9. Relation of Parties

Nothing in this Agreement will create or imply an agency relationship between the parties, nor will this Agreement be deemed to constitute a joint venture or partnership between the parties.

10. Non-assignment

Neither party may assign this Agreement, in whole or in part, without the prior written consent of the other party, which consent will not be unreasonably withheld. This Agreement will insure to the benefit of, and be binding upon the parties hereto, together with their respective legal representatives, successors, and assigns, as permitted herein.

11. Governing Law

This Agreement shall be governed by, and construed and interpreted in accordance with, the laws of the Commonwealth of Pennsylvania.

13. Arbitration

Any dispute arising under this Agreement will be subject to binding arbitration by a single Arbitrator with the American Arbitration Association (AAA), in accordance with its relevant industry rules, if any. The parties shall share equally in the payment of the Arbitrator’s fee. The arbitration will be held in Pennsylvania. The Arbitrator will have the authority to grant injunctive relief and specific performance to enforce the terms of this Agreement. Judgment on any award rendered by the Arbitrator may be entered in any Court of competent jurisdiction.

14. Attorneys' Fees

If any litigation or arbitration is instituted to enforce the terms of this Agreement, the prevailing party will be entitled to reimbursement of its reasonable attorneys' fees and costs by the non-prevailing party.

15. Severability

If any term of this Agreement is found to be unenforceable or contrary to law, it will be modified to the least extent necessary to make it enforceable, and the remaining portions of this Agreement will remain in full force and effect.

16. Force Majeure

Neither party will be held responsible for any delay or failure in performance of any part of this Agreement to the extent that such delay is caused by events or circumstances beyond the delayed party's reasonable control.

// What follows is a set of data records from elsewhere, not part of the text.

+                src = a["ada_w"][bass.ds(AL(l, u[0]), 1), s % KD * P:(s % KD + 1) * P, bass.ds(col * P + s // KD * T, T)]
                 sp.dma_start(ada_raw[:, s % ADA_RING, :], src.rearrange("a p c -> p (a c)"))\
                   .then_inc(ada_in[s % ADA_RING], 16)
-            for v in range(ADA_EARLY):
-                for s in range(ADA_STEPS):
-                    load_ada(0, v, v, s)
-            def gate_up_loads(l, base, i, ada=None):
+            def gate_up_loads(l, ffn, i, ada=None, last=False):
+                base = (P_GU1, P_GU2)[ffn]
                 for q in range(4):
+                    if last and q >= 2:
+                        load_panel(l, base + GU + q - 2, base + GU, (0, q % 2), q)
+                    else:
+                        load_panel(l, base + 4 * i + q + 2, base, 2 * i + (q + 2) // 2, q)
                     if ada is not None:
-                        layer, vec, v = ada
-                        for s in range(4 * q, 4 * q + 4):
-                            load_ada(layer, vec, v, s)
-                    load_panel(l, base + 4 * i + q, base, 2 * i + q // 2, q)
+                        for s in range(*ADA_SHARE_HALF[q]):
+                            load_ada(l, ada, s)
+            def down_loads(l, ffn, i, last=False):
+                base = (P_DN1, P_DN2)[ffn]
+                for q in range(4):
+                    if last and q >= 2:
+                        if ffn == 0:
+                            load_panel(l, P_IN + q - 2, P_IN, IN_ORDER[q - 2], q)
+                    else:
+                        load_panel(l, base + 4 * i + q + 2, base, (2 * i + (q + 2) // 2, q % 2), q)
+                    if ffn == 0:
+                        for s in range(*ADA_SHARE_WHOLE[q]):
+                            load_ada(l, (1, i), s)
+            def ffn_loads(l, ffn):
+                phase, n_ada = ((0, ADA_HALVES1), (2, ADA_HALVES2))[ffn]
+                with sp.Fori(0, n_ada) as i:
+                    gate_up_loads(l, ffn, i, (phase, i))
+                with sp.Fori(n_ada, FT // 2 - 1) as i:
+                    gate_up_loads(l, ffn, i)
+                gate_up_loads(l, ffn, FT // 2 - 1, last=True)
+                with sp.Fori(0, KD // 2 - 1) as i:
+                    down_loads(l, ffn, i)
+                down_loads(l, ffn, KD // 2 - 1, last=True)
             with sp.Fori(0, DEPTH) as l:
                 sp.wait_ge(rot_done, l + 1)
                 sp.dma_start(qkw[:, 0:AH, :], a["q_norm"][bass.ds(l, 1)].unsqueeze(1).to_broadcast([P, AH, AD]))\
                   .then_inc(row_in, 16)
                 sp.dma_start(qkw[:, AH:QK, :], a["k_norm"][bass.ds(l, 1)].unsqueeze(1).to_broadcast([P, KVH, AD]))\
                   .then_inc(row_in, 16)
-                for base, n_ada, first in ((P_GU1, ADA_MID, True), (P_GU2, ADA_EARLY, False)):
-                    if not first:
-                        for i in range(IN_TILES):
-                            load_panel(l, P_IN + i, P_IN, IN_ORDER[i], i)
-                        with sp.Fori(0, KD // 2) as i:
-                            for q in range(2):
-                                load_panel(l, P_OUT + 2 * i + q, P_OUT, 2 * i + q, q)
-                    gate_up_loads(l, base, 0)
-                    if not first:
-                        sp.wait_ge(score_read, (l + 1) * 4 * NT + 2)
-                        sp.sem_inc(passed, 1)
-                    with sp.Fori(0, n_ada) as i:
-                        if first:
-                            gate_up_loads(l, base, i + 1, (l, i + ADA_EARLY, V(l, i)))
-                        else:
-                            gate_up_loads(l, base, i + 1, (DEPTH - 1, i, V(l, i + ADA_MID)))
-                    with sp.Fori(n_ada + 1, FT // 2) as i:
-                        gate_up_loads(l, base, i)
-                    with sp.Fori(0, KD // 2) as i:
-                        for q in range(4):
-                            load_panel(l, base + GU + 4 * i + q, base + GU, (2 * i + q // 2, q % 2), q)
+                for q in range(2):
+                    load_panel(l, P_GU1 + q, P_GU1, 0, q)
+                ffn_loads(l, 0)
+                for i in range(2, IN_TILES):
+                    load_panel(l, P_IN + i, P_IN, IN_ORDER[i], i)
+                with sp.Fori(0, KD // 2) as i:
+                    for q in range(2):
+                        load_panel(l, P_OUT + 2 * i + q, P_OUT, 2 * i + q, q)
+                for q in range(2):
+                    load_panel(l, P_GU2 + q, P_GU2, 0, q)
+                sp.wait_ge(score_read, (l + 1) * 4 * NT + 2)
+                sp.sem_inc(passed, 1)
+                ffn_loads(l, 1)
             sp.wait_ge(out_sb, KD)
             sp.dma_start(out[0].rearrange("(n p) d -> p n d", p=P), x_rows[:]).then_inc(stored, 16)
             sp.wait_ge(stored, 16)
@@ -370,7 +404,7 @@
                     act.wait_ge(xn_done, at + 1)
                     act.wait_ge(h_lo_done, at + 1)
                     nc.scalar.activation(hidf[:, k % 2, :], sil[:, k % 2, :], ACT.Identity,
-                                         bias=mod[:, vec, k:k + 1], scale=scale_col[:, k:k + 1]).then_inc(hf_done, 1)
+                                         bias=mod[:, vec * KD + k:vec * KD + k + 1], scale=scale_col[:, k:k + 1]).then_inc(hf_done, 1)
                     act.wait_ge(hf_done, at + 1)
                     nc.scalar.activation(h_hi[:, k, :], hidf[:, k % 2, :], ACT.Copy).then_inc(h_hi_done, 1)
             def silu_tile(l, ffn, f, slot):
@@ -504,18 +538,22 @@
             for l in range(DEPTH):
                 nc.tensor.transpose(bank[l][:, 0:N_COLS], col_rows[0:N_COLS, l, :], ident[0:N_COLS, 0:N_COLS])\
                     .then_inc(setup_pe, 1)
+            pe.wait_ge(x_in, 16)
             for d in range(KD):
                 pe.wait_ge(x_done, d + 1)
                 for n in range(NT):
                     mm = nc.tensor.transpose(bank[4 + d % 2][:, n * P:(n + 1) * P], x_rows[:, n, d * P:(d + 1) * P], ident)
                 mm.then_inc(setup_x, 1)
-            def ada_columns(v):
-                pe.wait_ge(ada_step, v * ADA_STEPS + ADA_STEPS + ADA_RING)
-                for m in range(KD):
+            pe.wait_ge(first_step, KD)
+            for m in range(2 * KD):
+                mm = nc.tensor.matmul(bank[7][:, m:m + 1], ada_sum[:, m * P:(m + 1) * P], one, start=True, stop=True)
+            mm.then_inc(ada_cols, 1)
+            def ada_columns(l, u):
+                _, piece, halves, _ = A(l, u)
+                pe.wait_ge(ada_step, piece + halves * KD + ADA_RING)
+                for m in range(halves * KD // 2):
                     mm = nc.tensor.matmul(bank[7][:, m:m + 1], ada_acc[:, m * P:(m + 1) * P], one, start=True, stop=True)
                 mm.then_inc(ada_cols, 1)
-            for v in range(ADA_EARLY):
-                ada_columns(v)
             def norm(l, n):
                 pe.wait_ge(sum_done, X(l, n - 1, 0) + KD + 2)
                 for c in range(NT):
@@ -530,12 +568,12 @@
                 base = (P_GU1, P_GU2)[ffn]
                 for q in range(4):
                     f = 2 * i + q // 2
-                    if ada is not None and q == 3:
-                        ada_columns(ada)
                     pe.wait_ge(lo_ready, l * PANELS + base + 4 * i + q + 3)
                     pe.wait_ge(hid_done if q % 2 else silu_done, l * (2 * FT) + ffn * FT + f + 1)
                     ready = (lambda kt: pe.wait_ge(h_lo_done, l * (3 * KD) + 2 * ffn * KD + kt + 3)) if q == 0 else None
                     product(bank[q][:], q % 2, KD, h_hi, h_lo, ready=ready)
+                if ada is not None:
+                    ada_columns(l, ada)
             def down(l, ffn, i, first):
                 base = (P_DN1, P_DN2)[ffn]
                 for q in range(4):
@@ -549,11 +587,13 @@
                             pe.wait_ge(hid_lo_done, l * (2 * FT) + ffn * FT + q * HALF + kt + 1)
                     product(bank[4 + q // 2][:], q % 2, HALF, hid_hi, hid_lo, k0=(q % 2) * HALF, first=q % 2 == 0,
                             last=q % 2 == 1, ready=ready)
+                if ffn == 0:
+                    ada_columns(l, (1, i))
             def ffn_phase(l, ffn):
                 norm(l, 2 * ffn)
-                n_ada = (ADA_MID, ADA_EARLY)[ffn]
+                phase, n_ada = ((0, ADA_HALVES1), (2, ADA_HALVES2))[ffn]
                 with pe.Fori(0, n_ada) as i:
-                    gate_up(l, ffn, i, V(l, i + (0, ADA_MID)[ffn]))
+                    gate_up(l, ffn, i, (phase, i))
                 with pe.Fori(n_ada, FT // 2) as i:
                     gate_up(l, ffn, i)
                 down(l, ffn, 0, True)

17. Waiver and Modification

The waiver by any party of any breach of a provision of this Agreement will not be construed to be a waiver of any succeeding breach of any other provision. All waivers must be in writing, and signed by the party waiving its rights. This Agreement may be modified only by a written instrument executed by authorized representatives of the parties hereto.

18. Entire Agreement

This Addendum constitutes the entire agreement between the parties with respect to its subject matter, and supersedes all prior agreements, proposals, negotiations, representations or communications relating to the subject matter. Both parties acknowledge that they have not been induced to enter into this Agreement by any representations or promises not specifically stated herein.